Io esibivo il congedo di esonero e un documento
della ditta che ormai lavorava per loro, mi facevano
un saluto e via: altri, trovati sprovvisti di
documenti validi, alla prima stazione li facevano
scendere.
Il treno si fermò a Bologna - S. Rufillo, oltre non
si andava perchè pochi giorni prima era stata
bombardata la stazione. Scesi e, con la mia valigia,
attraversai la città; molte bombe erano cadute
sull'abitato, mucchi di pietre, travi e calcinacci a
volte ostruivano completamente la via, altre volte
una grossa voragine interrompeva la strada, ogni
tanto si vedeva qualche persona frugare tra le
macerie, per cercare qualcuno o qualche cosa; il
resto di Bologna era deserto.
Senza intoppi arrivai a Borgo Panigale e mi diressi
verso Persiceto a piedi.
Dopo alcuni chilometri mi trovai dietro ad un
carrettiere con un cavallo tanto scalcinato che
l'avevo raggiunto, chiesi dove andava e se mi
concedeva un passaggio; acconsentì, anche lui era
diretto a Persiceto.
Durante il viaggio si parlava della guerra, delle
bombe, della fame, delle condizioni alimentari dei
persicetani che non erano certo da paragonare a
quelle dei romani: a Roma c'era la tessera come qui,
ma là c'era solo quella e la razione giornaliera si
consumava tutta a colazione.
In
breve tempo i nazisti, dopo aver liberato Mussolini,
gli avevano fatto costituire una repubblica detta di
Salò, perchè là era ubicato il comando, incapace di
governare, ma che sapeva ubbidire.
Anche quando Hitler aveva instaurato
un'amministrazione civile nazista a Bolzano, a
Trento, a Trieste e ipotizzava mire su tutto il
Veneto, il governo Mussolini non disse una sola
parola, per contraddire "il padrone".
Poi si costituì la Brigata Nera che, sotto diverse
sigle, era una forza armata, sempre agli ordini
nazisti e molto spesso li emulava nell'uccidere e
nel torturare.
Io
avevo visto altri popoli opporsi all'invasore,
organizzandosi in gruppi clandestini, gli slavi, i
francesi, i russi stessi nelle varie sacche che i
tedeschi avevano fatto, erano riusciti a creare
un'organizzazione di militari alla macchia.
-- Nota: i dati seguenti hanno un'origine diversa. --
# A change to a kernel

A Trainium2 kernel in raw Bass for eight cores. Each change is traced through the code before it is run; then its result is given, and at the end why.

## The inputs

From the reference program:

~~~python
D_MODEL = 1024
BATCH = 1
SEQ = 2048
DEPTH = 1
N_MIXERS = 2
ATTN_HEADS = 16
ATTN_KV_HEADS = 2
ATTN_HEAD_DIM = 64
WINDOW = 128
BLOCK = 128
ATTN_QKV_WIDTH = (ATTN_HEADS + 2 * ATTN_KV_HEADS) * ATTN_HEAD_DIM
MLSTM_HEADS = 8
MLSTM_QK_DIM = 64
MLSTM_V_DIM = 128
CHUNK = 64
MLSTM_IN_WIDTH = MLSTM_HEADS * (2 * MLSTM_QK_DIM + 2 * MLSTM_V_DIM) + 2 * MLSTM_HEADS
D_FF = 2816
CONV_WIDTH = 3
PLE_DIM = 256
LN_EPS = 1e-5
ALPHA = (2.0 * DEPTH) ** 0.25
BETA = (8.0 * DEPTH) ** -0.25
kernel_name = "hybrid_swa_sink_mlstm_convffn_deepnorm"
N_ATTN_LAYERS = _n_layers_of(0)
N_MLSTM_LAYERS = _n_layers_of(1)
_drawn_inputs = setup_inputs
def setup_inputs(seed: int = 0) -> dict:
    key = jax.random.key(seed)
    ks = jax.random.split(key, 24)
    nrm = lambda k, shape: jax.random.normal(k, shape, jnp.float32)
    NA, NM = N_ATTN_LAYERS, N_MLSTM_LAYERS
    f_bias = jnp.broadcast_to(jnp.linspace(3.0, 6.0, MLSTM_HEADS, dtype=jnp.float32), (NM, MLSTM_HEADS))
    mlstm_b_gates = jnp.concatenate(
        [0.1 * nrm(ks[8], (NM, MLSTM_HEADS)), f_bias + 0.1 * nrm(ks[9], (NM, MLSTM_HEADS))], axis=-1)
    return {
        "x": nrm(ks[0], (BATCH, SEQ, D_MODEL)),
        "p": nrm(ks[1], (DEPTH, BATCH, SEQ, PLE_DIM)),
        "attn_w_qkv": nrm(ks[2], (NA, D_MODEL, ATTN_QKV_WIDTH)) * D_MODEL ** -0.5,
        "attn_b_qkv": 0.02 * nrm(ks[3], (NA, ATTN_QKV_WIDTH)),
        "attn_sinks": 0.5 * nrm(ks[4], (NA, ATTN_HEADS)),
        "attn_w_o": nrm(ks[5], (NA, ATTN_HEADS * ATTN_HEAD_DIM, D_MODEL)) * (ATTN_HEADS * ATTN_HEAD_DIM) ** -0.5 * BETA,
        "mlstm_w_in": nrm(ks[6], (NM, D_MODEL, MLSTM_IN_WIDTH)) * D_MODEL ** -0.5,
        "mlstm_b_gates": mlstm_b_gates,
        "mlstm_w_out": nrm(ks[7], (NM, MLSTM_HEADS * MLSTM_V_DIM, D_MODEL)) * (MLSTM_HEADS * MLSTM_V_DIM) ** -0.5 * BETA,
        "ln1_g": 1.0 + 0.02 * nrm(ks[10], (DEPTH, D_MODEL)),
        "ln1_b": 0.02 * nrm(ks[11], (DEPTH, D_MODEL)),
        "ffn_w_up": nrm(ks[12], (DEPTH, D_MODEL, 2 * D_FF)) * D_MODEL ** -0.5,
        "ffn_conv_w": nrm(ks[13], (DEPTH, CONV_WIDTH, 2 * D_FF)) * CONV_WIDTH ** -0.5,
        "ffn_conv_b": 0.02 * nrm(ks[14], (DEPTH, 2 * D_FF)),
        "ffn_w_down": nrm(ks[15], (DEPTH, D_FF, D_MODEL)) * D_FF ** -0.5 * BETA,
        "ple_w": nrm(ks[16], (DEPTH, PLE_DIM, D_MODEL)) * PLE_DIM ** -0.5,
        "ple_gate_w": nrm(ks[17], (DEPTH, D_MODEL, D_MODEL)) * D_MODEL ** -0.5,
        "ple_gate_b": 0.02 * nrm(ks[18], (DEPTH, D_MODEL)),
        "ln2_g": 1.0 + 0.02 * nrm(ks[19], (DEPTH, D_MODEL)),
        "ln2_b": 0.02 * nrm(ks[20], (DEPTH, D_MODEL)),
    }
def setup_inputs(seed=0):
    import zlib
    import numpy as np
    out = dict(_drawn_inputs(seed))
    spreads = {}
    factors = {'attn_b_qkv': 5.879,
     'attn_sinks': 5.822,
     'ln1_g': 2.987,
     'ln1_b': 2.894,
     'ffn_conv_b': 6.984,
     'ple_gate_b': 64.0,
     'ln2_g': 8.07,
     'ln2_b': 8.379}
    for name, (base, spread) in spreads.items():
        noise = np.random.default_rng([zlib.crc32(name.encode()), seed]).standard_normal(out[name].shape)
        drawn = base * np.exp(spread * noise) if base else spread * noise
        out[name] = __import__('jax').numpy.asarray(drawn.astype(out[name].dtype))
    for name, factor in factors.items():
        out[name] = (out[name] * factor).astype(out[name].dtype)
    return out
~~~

Perchè anche in Italia non si costituiva qualcosa di
simile?
Ed effettivamente si formò il Comitato di
Liberazione Nazionale, un organismo del quale
facevano parte tutte le rappresentanze politiche
antifasciste: Democrazia Cristiana, Partito
d'Azione, partito Socialista, Partito Comunista,
Partito Repubblicano... ne era comandante il gen.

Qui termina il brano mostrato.